Our earlier discussion on the exploitation and conflicting objectives argument may also help us substantiate the view that prison labour is a core state function and some degree of public supervision or control over it is necessary to avoid such risks. It has been argued that privatising the penal system can lead to the ‘corrections commercial complex’, as described by Lilly and Knepper, 58 and is thus wrong. The argument rests on the idea that entrusting entities that have distinct objectives to those of the state may lead to other unwanted consequences. They maintain that if we begin privatising the penal system, private companies will have a financial interest in carceral populations remaining high, and even an interest in its increase. 59 Zedner adds that states resorted to privatisation as there was a need to increase prison capacity, and therefore placing an economic interest in the continuous growth of the prison system is at odds with the idea of reducing the number of prisoners. 60 This is a strong claim, and if we apply this to rehabilitation through work, the argument would be that private companies that employ prisoners are not necessarily inclined to ensure their rehabilitation and reintegration. Satz has made a similar point as regards private prisons, in that the companies involved in managing prisons may be inclined not to invest in rehabilitation programmes as avoiding reoffending is not in their interest. 61 Yet, this is not to say that states are ‘inherently pro-social and markets anti-social.’ 62 Prisoners are not necessarily shielded from exploitation and other issues when working for the state, yet the involvement of private entities can lead to the marketisation of the penal system and leads to these additional problems.

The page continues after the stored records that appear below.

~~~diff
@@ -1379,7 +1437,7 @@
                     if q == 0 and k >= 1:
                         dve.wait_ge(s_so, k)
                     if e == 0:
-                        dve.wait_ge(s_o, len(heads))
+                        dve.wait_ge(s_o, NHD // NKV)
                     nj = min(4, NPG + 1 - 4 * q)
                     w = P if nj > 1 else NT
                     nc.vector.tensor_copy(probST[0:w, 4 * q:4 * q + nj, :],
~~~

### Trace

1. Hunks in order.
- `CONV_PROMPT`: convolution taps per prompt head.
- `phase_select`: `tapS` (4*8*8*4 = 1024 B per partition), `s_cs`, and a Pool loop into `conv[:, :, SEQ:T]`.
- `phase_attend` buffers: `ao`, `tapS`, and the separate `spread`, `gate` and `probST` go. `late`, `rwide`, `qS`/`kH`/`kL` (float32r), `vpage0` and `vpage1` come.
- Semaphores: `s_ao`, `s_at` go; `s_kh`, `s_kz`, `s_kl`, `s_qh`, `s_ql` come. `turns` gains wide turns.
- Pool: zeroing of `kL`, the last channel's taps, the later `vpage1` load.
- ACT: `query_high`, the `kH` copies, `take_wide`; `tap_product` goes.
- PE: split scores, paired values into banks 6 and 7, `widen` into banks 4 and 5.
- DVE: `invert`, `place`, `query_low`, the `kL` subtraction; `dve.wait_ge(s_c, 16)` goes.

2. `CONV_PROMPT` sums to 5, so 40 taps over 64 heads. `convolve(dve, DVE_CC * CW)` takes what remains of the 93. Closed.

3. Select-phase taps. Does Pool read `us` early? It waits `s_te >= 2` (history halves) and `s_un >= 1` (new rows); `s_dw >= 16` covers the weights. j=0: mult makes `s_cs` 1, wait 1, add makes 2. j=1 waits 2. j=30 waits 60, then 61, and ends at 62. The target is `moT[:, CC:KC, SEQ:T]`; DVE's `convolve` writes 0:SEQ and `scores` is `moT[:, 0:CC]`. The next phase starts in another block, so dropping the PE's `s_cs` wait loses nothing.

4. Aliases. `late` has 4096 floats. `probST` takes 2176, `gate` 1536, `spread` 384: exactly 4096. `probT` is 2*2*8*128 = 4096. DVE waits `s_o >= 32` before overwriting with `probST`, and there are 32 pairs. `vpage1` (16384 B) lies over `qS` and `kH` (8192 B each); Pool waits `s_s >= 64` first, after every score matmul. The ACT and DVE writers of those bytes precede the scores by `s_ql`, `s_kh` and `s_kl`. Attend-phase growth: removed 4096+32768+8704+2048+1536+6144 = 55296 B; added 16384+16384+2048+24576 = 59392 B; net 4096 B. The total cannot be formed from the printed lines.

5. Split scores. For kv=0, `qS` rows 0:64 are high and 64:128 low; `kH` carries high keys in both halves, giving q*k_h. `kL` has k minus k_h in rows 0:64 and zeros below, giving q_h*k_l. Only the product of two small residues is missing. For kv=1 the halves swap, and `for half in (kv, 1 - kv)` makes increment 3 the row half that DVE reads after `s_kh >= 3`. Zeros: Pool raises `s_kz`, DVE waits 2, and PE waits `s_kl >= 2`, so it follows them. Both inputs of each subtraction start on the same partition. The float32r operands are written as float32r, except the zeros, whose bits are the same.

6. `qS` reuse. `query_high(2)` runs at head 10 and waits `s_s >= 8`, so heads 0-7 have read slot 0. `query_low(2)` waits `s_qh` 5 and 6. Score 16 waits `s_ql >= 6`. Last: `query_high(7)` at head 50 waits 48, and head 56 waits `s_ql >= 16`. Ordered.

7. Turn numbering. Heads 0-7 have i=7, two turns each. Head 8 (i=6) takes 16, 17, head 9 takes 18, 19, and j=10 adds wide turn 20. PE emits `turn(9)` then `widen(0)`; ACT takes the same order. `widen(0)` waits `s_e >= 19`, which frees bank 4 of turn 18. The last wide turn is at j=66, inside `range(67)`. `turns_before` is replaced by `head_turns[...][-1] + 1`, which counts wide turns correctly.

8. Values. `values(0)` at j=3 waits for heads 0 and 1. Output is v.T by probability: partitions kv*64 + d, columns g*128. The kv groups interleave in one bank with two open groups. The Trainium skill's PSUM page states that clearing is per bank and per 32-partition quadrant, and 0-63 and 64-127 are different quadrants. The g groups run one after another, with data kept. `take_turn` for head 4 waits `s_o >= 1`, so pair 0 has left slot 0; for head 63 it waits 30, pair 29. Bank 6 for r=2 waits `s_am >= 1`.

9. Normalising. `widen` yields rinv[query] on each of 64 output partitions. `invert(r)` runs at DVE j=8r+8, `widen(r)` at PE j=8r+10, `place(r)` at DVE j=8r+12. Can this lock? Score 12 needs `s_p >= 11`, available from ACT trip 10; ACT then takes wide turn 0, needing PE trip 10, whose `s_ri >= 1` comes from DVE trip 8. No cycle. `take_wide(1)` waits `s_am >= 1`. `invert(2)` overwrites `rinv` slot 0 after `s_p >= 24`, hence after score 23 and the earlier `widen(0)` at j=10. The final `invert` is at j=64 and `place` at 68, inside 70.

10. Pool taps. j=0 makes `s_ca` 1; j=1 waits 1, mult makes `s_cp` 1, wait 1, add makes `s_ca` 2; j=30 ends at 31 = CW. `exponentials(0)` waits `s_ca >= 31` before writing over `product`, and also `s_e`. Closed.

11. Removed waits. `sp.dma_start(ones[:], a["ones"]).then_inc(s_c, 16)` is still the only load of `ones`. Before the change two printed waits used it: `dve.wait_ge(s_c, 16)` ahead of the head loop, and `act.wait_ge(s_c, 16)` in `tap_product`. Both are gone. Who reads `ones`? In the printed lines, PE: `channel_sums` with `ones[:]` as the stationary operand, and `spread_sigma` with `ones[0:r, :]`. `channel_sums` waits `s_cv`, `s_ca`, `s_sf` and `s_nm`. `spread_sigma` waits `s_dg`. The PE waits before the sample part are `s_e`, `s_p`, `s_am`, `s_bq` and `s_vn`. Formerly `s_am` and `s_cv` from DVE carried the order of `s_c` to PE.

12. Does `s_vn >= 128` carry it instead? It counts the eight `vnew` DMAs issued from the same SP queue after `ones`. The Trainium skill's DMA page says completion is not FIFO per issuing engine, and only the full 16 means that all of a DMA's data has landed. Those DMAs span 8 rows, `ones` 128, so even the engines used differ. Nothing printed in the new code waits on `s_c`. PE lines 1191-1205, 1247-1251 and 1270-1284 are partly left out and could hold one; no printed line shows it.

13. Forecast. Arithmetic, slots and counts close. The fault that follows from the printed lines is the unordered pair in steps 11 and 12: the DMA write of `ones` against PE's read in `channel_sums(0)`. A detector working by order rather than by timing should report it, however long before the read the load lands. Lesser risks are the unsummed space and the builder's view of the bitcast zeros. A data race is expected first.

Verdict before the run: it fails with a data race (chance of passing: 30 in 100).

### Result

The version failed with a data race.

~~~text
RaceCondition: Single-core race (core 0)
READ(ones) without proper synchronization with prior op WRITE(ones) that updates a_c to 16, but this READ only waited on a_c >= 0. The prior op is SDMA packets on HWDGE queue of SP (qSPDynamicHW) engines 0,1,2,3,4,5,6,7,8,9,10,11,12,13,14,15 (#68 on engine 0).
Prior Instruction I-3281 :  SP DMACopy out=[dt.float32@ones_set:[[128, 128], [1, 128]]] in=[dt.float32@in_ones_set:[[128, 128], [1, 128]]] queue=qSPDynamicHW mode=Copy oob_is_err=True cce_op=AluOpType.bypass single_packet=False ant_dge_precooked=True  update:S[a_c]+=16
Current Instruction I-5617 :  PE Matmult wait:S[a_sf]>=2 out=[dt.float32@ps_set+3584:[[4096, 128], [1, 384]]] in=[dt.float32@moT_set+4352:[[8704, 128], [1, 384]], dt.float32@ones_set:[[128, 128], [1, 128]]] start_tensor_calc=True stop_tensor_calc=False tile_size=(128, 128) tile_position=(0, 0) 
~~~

In this section we observed that prison labour can be argued to be a core state function since in contrast to other auxiliary functions, providing rehabilitative avenues to prisoners is a positive obligation imposed on states that is based on rehabilitative and reintegrative aims. Also, the consequences that emerge from the delegation of prison labour to a private entity, without retaining some degree of public supervision or control, are not conducive to the public good and thus reinforce the argument that prison labour is a core state function. However, core state functions have been privatised in several states and this article does not argue that they should never be, but rather that there must be some safeguards against potential risks.

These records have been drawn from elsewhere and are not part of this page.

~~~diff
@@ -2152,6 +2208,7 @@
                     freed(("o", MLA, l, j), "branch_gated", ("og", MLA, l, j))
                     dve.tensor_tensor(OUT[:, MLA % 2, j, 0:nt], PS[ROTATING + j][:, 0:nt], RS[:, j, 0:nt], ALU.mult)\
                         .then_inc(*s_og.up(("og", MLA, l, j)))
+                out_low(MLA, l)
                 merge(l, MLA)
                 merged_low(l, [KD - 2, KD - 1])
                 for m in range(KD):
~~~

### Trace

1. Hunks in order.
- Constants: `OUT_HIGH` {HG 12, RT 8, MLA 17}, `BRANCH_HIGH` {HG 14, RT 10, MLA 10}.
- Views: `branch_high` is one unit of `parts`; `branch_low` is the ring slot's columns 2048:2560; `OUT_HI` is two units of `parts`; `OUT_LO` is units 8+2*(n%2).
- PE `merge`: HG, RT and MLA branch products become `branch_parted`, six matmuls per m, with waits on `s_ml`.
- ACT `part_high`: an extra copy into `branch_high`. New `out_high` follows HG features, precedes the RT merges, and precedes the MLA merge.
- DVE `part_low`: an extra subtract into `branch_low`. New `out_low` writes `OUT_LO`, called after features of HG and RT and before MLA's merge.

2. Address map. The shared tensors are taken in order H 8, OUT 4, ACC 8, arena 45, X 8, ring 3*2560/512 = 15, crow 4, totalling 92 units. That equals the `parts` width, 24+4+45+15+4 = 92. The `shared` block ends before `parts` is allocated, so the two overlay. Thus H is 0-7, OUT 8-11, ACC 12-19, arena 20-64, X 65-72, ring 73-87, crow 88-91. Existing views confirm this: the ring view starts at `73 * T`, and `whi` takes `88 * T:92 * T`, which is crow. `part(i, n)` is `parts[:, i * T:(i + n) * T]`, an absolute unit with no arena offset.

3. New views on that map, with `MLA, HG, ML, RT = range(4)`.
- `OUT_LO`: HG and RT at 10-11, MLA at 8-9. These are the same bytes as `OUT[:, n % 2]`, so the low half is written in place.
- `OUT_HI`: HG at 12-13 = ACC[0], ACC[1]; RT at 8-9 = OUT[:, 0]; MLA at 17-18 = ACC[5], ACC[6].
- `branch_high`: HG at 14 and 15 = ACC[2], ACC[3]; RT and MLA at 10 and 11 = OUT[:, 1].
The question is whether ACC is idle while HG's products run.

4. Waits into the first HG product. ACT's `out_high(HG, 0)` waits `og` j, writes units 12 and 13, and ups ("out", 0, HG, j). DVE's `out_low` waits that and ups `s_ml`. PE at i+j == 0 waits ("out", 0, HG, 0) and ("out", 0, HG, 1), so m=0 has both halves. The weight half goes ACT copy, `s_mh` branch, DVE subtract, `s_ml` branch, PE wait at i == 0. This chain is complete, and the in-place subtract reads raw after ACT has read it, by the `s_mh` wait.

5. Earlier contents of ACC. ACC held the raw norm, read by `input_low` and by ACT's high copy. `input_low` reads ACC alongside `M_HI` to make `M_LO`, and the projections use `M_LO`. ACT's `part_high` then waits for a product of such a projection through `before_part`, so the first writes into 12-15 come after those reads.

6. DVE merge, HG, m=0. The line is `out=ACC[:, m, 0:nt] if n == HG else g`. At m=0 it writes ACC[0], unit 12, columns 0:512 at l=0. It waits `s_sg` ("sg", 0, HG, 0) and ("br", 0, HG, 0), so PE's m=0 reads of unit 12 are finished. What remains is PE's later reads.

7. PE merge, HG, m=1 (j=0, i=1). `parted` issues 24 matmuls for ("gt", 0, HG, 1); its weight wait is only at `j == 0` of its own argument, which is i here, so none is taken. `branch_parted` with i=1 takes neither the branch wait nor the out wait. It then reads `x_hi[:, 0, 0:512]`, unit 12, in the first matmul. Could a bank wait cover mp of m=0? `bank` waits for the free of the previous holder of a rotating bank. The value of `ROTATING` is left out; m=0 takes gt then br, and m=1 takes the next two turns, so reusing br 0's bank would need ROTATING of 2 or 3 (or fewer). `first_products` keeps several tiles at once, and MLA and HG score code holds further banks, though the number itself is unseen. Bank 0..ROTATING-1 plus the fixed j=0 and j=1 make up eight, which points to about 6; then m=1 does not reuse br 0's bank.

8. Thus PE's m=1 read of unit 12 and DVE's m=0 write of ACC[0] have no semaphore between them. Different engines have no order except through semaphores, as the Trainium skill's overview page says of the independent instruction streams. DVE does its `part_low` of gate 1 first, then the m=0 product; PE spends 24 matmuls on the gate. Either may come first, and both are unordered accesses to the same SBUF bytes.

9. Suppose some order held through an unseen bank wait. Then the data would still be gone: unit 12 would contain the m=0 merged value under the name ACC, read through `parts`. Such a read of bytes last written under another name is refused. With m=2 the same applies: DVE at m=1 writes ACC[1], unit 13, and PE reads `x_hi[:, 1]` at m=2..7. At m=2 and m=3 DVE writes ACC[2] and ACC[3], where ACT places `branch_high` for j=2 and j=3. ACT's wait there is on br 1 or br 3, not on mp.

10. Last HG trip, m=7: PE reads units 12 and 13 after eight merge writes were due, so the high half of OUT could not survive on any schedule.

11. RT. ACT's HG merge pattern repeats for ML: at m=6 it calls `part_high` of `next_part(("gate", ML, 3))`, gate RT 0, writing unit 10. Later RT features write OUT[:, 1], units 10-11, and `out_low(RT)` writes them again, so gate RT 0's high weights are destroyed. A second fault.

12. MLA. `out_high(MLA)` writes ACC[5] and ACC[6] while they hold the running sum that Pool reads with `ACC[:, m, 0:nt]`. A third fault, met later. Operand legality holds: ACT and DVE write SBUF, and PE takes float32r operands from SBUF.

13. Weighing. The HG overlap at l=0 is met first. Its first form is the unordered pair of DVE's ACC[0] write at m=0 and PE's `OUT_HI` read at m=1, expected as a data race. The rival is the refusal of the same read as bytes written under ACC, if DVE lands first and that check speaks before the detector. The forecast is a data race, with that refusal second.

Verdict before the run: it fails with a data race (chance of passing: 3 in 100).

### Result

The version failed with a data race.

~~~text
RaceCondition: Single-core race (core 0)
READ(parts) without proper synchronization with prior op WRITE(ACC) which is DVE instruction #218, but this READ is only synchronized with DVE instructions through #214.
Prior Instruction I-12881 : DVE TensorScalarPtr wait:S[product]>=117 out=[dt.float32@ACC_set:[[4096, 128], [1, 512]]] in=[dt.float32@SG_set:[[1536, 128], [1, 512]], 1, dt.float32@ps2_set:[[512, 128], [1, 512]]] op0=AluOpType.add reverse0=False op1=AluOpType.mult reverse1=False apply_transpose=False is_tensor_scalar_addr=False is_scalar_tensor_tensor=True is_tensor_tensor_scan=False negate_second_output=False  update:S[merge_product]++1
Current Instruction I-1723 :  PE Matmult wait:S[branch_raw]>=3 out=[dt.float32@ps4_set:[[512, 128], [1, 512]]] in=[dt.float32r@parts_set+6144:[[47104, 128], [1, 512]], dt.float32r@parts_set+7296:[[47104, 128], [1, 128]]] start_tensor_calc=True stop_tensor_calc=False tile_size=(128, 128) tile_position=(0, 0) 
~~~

Towards a model of private prison labour
Definition and explanation of the model framework
The ‘fair and practically feasible’ model framework for private prison labour encompasses several criteria that emanate from various considerations on prison labour for private companies, including rehabilitation and reintegration needs of prisoners, labour rights and the simple fact that private entities must create some benefit for themselves when engaged in activity. This section will describe the criteria that form the model framework. The purpose of this section is to begin to think about the construction of a framework that takes the aforementioned considerations into account and deals effectively with them. As several jurisdictions have allowed private entities to employ prisoners but do not recognise them as ‘workers’ under employment law, the model tries to align, as closely as possible, prisoners’ employment rights to those of free workers, while also trying to ensure the emphasis remains on rehabilitation, limiting unfair competition and job displacement, and remains feasible for private entities.

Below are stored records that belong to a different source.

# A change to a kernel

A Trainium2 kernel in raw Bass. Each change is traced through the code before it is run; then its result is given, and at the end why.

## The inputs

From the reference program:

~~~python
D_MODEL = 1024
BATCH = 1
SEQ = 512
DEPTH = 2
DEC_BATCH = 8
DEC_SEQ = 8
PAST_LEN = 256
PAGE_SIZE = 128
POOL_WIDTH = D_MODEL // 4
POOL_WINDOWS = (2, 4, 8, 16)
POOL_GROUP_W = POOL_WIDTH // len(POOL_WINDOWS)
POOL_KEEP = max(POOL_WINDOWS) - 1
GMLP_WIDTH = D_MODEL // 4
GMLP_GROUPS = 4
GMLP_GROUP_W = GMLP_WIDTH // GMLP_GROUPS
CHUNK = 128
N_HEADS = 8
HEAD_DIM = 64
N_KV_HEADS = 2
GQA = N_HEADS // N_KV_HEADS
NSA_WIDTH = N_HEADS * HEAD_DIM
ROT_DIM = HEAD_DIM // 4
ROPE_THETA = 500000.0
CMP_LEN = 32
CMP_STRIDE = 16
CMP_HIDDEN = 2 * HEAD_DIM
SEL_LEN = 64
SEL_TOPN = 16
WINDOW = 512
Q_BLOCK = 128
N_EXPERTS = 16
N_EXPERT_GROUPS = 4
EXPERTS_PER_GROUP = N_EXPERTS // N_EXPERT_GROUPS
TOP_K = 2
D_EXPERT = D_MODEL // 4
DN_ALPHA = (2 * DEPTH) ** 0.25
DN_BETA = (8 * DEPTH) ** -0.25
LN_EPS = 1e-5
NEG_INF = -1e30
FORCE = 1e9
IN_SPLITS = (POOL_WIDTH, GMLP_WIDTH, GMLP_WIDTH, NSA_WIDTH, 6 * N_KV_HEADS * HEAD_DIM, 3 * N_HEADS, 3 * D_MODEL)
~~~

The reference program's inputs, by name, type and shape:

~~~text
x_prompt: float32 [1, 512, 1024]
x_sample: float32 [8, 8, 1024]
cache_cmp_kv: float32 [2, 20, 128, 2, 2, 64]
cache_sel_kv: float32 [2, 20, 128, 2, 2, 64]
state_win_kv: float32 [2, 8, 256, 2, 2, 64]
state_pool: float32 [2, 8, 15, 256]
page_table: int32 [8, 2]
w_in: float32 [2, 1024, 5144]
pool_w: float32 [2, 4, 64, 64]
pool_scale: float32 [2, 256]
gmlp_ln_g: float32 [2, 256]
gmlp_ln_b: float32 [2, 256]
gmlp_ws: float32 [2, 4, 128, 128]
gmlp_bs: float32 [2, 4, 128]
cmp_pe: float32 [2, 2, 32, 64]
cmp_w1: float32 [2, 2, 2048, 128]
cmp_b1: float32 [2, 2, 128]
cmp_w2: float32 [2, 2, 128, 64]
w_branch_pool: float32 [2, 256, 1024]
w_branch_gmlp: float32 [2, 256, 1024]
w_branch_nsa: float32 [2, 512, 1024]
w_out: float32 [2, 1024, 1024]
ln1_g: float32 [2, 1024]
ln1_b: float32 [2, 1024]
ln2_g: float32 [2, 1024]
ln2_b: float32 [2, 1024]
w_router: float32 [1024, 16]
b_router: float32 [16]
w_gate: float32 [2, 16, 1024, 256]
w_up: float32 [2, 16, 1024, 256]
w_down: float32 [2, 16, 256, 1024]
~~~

The ‘fair and practically feasible’ model framework can be divided into two main components: a fair component and a practically feasible component. The ‘fair’ component is made up of a set of criteria that include: some requirements of the Forced Labour Convention, measures to avoid unfair competition and job displacement, the promotion of rehabilitation and reintegration through the provision of work skills and habits (‘meaningful work’), and a post-release employment consideration requirement. The second ‘practically feasible’ component refers to idea that for private entities to be involved in the provision of prison labour, they must benefit from it in some way.
Identification and description of the criteria within the framework
Forced Labour Convention requirements
The ‘fair and practically feasible’ model framework incorporates the following requirements from the Forced Labour Convention: (a) prisoners must be sentenced; (b) the work or service undertaken must be carried out under the supervision and control of a public authority; (c) prisoners must consent to their employment in writing; and (d) labour guarantees must be provided, including wages, social security and regulations on safety and health. Having analysed these requirements earlier, this section details their meaning within the model framework.
As regards requirement (b), for the purposes of our model, the framework understands public supervision and control as having a state prison guard or prison employee supervise prisoners working, even though staff from the private employer may also be present. While this criterion could be argued to merely represent a ‘tick-box’ exercise, its inclusion in the model serves a dual purpose: to maintain public accountability, which is an often-raised concern on the privatisation of the penal system, 63 and ensure that coercive prison functions remain with the state.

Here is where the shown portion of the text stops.